**EXERCISE REQUIREMENTS**
Please repeat all the entries. Nothing may differ.

■ ■ ■ ■ ■ ■ ■

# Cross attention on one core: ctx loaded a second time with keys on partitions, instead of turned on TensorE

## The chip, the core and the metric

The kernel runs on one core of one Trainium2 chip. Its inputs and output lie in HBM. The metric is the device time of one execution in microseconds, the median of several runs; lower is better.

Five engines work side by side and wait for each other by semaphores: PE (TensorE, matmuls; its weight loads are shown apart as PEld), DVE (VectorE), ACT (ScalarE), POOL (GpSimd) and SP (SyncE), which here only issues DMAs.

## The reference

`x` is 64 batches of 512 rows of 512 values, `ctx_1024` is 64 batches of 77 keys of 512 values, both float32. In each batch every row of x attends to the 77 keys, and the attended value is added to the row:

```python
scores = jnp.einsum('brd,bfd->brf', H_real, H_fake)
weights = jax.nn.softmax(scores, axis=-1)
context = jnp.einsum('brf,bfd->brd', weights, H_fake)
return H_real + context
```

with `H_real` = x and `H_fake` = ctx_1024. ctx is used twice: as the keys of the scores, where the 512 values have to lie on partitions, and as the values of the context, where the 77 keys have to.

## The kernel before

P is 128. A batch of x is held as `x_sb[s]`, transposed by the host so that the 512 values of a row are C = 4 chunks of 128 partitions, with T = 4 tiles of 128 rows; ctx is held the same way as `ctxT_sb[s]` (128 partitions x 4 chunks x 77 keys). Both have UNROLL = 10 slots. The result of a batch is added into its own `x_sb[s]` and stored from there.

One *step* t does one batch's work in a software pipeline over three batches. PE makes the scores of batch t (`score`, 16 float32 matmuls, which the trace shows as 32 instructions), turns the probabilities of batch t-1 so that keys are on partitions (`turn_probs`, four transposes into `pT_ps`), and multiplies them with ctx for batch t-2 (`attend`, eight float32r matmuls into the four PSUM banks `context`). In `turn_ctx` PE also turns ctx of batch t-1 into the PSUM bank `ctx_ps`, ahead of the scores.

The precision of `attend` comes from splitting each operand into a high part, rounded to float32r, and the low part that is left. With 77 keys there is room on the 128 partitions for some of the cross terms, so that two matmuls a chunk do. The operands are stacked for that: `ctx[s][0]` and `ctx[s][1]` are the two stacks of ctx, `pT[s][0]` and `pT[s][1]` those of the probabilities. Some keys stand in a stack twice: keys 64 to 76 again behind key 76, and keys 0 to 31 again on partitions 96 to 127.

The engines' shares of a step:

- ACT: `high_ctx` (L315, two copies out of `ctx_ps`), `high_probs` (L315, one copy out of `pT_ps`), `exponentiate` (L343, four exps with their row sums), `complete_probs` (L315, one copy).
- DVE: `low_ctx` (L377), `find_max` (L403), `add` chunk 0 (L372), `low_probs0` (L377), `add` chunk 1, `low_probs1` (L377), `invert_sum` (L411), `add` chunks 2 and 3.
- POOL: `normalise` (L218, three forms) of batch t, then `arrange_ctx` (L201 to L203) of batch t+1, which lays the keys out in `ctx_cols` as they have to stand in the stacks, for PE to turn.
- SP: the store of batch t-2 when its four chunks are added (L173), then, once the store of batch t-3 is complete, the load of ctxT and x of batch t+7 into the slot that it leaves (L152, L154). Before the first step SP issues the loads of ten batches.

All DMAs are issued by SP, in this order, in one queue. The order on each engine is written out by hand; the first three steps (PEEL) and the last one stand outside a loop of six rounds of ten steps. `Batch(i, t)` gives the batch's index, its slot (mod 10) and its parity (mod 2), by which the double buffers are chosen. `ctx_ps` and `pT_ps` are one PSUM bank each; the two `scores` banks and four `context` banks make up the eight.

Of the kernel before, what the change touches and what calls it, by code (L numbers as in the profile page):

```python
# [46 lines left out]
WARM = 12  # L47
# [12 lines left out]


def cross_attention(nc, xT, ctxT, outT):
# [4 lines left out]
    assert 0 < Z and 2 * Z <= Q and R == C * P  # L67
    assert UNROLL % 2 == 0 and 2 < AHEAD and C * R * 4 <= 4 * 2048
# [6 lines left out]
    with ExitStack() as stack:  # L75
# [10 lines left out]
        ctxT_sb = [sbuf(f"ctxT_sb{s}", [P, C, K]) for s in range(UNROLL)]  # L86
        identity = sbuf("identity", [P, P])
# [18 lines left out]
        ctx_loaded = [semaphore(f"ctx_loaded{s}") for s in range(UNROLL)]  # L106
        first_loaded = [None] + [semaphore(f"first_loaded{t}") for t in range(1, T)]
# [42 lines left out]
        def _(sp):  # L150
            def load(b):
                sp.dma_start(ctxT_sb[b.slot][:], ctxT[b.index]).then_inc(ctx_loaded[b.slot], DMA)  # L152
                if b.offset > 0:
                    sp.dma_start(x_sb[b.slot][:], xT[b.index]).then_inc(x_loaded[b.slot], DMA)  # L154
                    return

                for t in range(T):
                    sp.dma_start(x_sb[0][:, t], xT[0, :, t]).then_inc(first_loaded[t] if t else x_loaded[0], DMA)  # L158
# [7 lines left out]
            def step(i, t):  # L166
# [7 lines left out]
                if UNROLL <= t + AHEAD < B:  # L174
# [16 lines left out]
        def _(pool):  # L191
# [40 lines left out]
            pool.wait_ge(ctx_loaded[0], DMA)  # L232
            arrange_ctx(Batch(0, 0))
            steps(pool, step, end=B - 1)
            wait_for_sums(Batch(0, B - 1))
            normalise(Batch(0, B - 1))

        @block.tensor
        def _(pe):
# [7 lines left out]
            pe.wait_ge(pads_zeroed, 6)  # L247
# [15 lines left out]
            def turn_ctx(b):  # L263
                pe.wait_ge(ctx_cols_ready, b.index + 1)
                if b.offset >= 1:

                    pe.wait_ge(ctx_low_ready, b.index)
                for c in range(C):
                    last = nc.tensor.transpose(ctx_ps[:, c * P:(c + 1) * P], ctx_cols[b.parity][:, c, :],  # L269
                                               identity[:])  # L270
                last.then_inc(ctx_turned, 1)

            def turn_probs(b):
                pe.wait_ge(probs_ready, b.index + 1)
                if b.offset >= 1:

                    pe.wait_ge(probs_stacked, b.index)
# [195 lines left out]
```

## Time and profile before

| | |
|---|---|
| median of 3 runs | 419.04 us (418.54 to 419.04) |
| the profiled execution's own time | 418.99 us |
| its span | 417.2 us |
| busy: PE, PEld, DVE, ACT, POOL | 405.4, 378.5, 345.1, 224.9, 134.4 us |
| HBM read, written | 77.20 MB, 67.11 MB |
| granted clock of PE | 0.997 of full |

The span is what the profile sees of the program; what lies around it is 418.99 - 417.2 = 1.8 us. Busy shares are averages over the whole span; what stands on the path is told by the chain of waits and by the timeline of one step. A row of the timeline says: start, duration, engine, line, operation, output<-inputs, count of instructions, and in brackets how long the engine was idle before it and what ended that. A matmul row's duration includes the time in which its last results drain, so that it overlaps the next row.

■ ■ ■ ■ ■ ■ ■

**ANSWER FOR THE TASK**
# Cross attention on one core: ctx loaded a second time with keys on partitions, instead of turned on TensorE

## The chip, the core and the metric

The kernel runs on one core of one Trainium2 chip. Its inputs and output lie in HBM. The metric is the device time of one execution in microseconds, the median of several runs; lower is better.

Five engines work side by side and wait for each other by semaphores: PE (TensorE, matmuls; its weight loads are shown apart as PEld), DVE (VectorE), ACT (ScalarE), POOL (GpSimd) and SP (SyncE), which here only issues DMAs.

## The reference

`x` is 64 batches of 512 rows of 512 values, `ctx_1024` is 64 batches of 77 keys of 512 values, both float32. In each batch every row of x attends to the 77 keys, and the attended value is added to the row:

```python
scores = jnp.einsum('brd,bfd->brf', H_real, H_fake)
weights = jax.nn.softmax(scores, axis=-1)
context = jnp.einsum('brf,bfd->brd', weights, H_fake)
return H_real + context
```

with `H_real` = x and `H_fake` = ctx_1024. ctx is used twice: as the keys of the scores, where the 512 values have to lie on partitions, and as the values of the context, where the 77 keys have to.

## The kernel before

P is 128. A batch of x is held as `x_sb[s]`, transposed by the host so that the 512 values of a row are C = 4 chunks of 128 partitions, with T = 4 tiles of 128 rows; ctx is held the same way as `ctxT_sb[s]` (128 partitions x 4 chunks x 77 keys). Both have UNROLL = 10 slots. The result of a batch is added into its own `x_sb[s]` and stored from there.

One *step* t does one batch's work in a software pipeline over three batches. PE makes the scores of batch t (`score`, 16 float32 matmuls, which the trace shows as 32 instructions), turns the probabilities of batch t-1 so that keys are on partitions (`turn_probs`, four transposes into `pT_ps`), and multiplies them with ctx for batch t-2 (`attend`, eight float32r matmuls into the four PSUM banks `context`). In `turn_ctx` PE also turns ctx of batch t-1 into the PSUM bank `ctx_ps`, ahead of the scores.

The precision of `attend` comes from splitting each operand into a high part, rounded to float32r, and the low part that is left. With 77 keys there is room on the 128 partitions for some of the cross terms, so that two matmuls a chunk do. The operands are stacked for that: `ctx[s][0]` and `ctx[s][1]` are the two stacks of ctx, `pT[s][0]` and `pT[s][1]` those of the probabilities. Some keys stand in a stack twice: keys 64 to 76 again behind key 76, and keys 0 to 31 again on partitions 96 to 127.

The engines' shares of a step:

- ACT: `high_ctx` (L315, two copies out of `ctx_ps`), `high_probs` (L315, one copy out of `pT_ps`), `exponentiate` (L343, four exps with their row sums), `complete_probs` (L315, one copy).
- DVE: `low_ctx` (L377), `find_max` (L403), `add` chunk 0 (L372), `low_probs0` (L377), `add` chunk 1, `low_probs1` (L377), `invert_sum` (L411), `add` chunks 2 and 3.
- POOL: `normalise` (L218, three forms) of batch t, then `arrange_ctx` (L201 to L203) of batch t+1, which lays the keys out in `ctx_cols` as they have to stand in the stacks, for PE to turn.
- SP: the store of batch t-2 when its four chunks are added (L173), then, once the store of batch t-3 is complete, the load of ctxT and x of batch t+7 into the slot that it leaves (L152, L154). Before the first step SP issues the loads of ten batches.

All DMAs are issued by SP, in this order, in one queue. The order on each engine is written out by hand; the first three steps (PEEL) and the last one stand outside a loop of six rounds of ten steps. `Batch(i, t)` gives the batch's index, its slot (mod 10) and its parity (mod 2), by which the double buffers are chosen. `ctx_ps` and `pT_ps` are one PSUM bank each; the two `scores` banks and four `context` banks make up the eight.

Of the kernel before, what the change touches and what calls it, by code (L numbers as in the profile page):

```python
# [46 lines left out]
WARM = 12  # L47
# [12 lines left out]


def cross_attention(nc, xT, ctxT, outT):
# [4 lines left out]
    assert 0 < Z and 2 * Z <= Q and R == C * P  # L67
    assert UNROLL % 2 == 0 and 2 < AHEAD and C * R * 4 <= 4 * 2048
# [6 lines left out]
    with ExitStack() as stack:  # L75
# [10 lines left out]
        ctxT_sb = [sbuf(f"ctxT_sb{s}", [P, C, K]) for s in range(UNROLL)]  # L86
        identity = sbuf("identity", [P, P])
# [18 lines left out]
        ctx_loaded = [semaphore(f"ctx_loaded{s}") for s in range(UNROLL)]  # L106
        first_loaded = [None] + [semaphore(f"first_loaded{t}") for t in range(1, T)]
# [42 lines left out]
        def _(sp):  # L150
            def load(b):
                sp.dma_start(ctxT_sb[b.slot][:], ctxT[b.index]).then_inc(ctx_loaded[b.slot], DMA)  # L152
                if b.offset > 0:
                    sp.dma_start(x_sb[b.slot][:], xT[b.index]).then_inc(x_loaded[b.slot], DMA)  # L154
                    return

                for t in range(T):
                    sp.dma_start(x_sb[0][:, t], xT[0, :, t]).then_inc(first_loaded[t] if t else x_loaded[0], DMA)  # L158
# [7 lines left out]
            def step(i, t):  # L166
# [7 lines left out]
                if UNROLL <= t + AHEAD < B:  # L174
# [16 lines left out]
        def _(pool):  # L191
# [40 lines left out]
            pool.wait_ge(ctx_loaded[0], DMA)  # L232
            arrange_ctx(Batch(0, 0))
            steps(pool, step, end=B - 1)
            wait_for_sums(Batch(0, B - 1))
            normalise(Batch(0, B - 1))

        @block.tensor
        def _(pe):
# [7 lines left out]
            pe.wait_ge(pads_zeroed, 6)  # L247
# [15 lines left out]
            def turn_ctx(b):  # L263
                pe.wait_ge(ctx_cols_ready, b.index + 1)
                if b.offset >= 1:

                    pe.wait_ge(ctx_low_ready, b.index)
                for c in range(C):
                    last = nc.tensor.transpose(ctx_ps[:, c * P:(c + 1) * P], ctx_cols[b.parity][:, c, :],  # L269
                                               identity[:])  # L270
                last.then_inc(ctx_turned, 1)

            def turn_probs(b):
                pe.wait_ge(probs_ready, b.index + 1)
                if b.offset >= 1:

                    pe.wait_ge(probs_stacked, b.index)
# [195 lines left out]
```

## Time and profile before

| | |
|---|---|
| median of 3 runs | 419.04 us (418.54 to 419.04) |
| the profiled execution's own time | 418.99 us |
| its span | 417.2 us |
| busy: PE, PEld, DVE, ACT, POOL | 405.4, 378.5, 345.1, 224.9, 134.4 us |
| HBM read, written | 77.20 MB, 67.11 MB |
| granted clock of PE | 0.997 of full |

The span is what the profile sees of the program; what lies around it is 418.99 - 417.2 = 1.8 us. Busy shares are averages over the whole span; what stands on the path is told by the chain of waits and by the timeline of one step. A row of the timeline says: start, duration, engine, line, operation, output<-inputs, count of instructions, and in brackets how long the engine was idle before it and what ended that. A matmul row's duration includes the time in which its last results drain, so that it overlaps the next row.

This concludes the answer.